On the outside, Four Points looks exactly like what it is, a hotel. In front of the sea of Aci Castello, it has a pleasant and original architecture, on several levels with staggered wings, the result of the imagination of the architect Willi Ramstein. When you cross the glass sliding doors, though, it is clear that this is not a hotel like the others.
When you step into the hall, the first thing you notice is the long white wall shaped by Agostino Bonalumi (1983), forming the background of the reception desk. A little further on, a large space welcomes the bar and a tub full of greenery, next to which two glass elevators are set in lava stone walls decorated by Urano Palma. In front of the elevator doors, the first thing you see is “Contaminations” a large canvas by Mark Kostabi and Enrico Baj (1992). If, on the other hand, you decide to take the stairs, you will find yourself among the works of the FON art gallery, the exhibition space of the Oelle Foundation, where at the moment you can see, among other things, some works by Nobuyoshi Araki: 19 “Flowers”, floral compositions from the very early Nineties, and twelve large-format works of the recent series “Araki Paradise”, still in progress.
Four Points was built by Agatino Laneri and inaugurated in 1983. Today it is owned by his children Ornella, Fabio, and Nicola and, since 2017, it hosts the headquarters of the Foundation, the creature of Ornella, a hotelier by chance who has decided to reunite her passion for contemporary art with the hospitality business.

Suites and works of art
Ornella Laneri walks fast. She has the unhesitating stride of the determined person and she never stays in one place for long. In all senses. While she was telling me about the Suite of Love, the Foundation’s most recent project (a suite, inside the hotel, intended as a residence for artists, the first of which has been the Japanese photographer Nobuyoshi Araki, whose shots will be exhibited until next July 15), she was already out of the suite to tell me about the Horto, the first synergic vegetable garden in a large hotel, a project for which she won the SMAU Milano 2017 Innovation Award.
Among low bushes of herbs and an avocado tree, she explained to me that the sounds we hear are precisely those of the “garden”, captured thanks to an innovative machine designed by her son Michele Spadaro, a sound engineer. The data of light, temperature, wind, and humidity are captured and transformed into sound impulses, always different.
All guests can visit the Horto, whose products are used in the kitchen by the chef of the restaurant. It is also possible to book a “table in the Horto”, a sort of chef’s table moved between lettuce and mint bushes, where you can choose which vegetable you prefer on the menu.
To sleep in art
It is also possible to visit the art suites or decide to sleep in them. The “ONE-O-ONE Contemporary Art Suite” of which I wrote earlier, where at the moment there are a thousand Polaroids, 27 unpublished photographs selected from Araki’s production of the Eighties and Nineties and the entire 1996 series entitled “Suicide in Karuizawa “; and the Phil Stern Suite, named after the American photographer who stayed there for about two weeks in 2013, when he returned to Sicily for the first time after landing in Gela during the Second World War.
The occasion for his return after 70 years was the inauguration of the personal exhibition of unpublished photographs on the war on the island. Stern took advantage of this to visit the places where he had been, a journey resulting in the project “Phil Stern. Welcome back to Sicily ”promoted by Ornella Laneri together with Ezio Costanzo and Carmelo Nicosia.
Let’s go to Catania
Stern’s shots and those documenting the journey are collected in the Pavilion dedicated to him, 700 square meters that the Foundation has created inside the Museum of the Landing in Sicily 1943 in Catania.

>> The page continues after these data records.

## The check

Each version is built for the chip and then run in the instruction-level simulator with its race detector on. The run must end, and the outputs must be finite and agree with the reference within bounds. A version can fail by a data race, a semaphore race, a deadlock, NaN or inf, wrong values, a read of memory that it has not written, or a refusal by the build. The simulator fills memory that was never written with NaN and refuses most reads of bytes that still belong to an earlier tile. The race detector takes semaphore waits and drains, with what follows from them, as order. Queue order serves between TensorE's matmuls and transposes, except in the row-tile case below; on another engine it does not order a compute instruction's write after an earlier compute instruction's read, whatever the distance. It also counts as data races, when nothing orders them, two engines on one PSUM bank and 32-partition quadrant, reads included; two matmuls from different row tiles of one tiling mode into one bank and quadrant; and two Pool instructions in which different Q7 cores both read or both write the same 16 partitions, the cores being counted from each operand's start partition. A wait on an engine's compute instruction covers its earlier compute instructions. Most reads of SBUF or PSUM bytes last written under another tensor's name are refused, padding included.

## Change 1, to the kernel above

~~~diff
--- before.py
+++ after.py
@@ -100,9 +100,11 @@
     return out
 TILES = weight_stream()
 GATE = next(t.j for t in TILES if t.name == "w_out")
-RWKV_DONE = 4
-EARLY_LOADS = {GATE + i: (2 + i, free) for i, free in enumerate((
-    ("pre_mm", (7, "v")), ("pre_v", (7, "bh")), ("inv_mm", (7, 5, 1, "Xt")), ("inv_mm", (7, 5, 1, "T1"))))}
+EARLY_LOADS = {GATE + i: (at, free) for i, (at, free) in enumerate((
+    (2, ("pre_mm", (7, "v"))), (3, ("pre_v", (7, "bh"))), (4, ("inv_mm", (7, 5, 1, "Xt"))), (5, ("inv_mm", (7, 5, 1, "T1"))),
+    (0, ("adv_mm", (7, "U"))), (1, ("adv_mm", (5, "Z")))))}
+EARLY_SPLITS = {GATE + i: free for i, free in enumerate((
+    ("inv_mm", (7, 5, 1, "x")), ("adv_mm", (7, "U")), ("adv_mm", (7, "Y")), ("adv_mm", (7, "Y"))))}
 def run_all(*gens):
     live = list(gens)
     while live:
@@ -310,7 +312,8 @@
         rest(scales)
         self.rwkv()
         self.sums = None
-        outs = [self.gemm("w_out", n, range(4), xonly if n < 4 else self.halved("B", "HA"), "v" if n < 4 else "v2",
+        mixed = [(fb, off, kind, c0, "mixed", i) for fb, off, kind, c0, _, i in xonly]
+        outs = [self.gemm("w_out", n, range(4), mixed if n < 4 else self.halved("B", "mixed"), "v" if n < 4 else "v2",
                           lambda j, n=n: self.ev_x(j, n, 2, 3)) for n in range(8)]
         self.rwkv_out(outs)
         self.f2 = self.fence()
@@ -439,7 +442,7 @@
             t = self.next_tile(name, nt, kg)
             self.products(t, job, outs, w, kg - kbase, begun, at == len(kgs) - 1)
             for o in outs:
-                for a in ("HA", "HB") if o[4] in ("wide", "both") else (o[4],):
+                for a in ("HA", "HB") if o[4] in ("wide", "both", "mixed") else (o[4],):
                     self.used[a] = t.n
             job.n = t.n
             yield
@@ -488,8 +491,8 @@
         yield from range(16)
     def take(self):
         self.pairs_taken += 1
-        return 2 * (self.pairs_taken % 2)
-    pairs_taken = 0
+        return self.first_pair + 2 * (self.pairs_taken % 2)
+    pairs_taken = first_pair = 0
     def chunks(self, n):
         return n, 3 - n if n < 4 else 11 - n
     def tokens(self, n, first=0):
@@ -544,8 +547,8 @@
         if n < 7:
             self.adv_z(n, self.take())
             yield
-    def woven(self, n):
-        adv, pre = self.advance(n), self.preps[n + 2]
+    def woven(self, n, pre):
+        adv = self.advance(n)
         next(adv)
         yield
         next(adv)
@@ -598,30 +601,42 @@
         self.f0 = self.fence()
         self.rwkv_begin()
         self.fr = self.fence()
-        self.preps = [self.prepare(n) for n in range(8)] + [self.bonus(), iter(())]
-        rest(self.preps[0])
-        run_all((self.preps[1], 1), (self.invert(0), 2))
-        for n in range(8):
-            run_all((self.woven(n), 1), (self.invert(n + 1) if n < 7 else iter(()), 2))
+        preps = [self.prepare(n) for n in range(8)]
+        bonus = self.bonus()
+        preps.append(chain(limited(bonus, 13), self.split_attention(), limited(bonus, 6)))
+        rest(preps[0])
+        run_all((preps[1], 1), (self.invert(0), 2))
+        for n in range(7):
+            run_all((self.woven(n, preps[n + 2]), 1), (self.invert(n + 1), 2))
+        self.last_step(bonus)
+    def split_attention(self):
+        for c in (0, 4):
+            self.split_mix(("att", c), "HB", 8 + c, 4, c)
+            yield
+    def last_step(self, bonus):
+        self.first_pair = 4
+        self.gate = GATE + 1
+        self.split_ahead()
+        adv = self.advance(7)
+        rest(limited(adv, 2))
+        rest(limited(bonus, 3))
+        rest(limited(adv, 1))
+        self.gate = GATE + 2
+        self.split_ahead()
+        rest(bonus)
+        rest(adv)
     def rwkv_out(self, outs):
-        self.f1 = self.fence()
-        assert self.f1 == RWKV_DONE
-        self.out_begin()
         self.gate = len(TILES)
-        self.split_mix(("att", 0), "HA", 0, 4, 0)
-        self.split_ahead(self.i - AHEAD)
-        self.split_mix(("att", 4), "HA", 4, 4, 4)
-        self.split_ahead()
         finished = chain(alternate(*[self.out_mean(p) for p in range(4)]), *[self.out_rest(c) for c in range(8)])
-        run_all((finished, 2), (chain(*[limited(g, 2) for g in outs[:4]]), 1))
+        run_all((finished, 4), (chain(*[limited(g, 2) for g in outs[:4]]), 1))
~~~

Here there also are historical illustrative panels, posters, and a collection of photographs depicting the young Phil and some of his shots taken during his later photographic career. After the war, Stern specialized in photos of Hollywood stars and portrayed, among others, James Dean, Frank Sinatra, and Marilyn Monroe.

The harbor is not far from the museum and so I easily reach Michelangelo Pistoletto’s Terzo Paradiso, still an initiative of the Foundation. The work is set up on a barge moored at the very long pier Molo Foraneo di Levante, from where the entire skyline of Catania opens up to view, with the always smoking cone of Etna in the background. The installation is the first and only one created with plastic waste recovered from the sea and made in water, bringing the theme of marine pollution from plastic waste to the fore.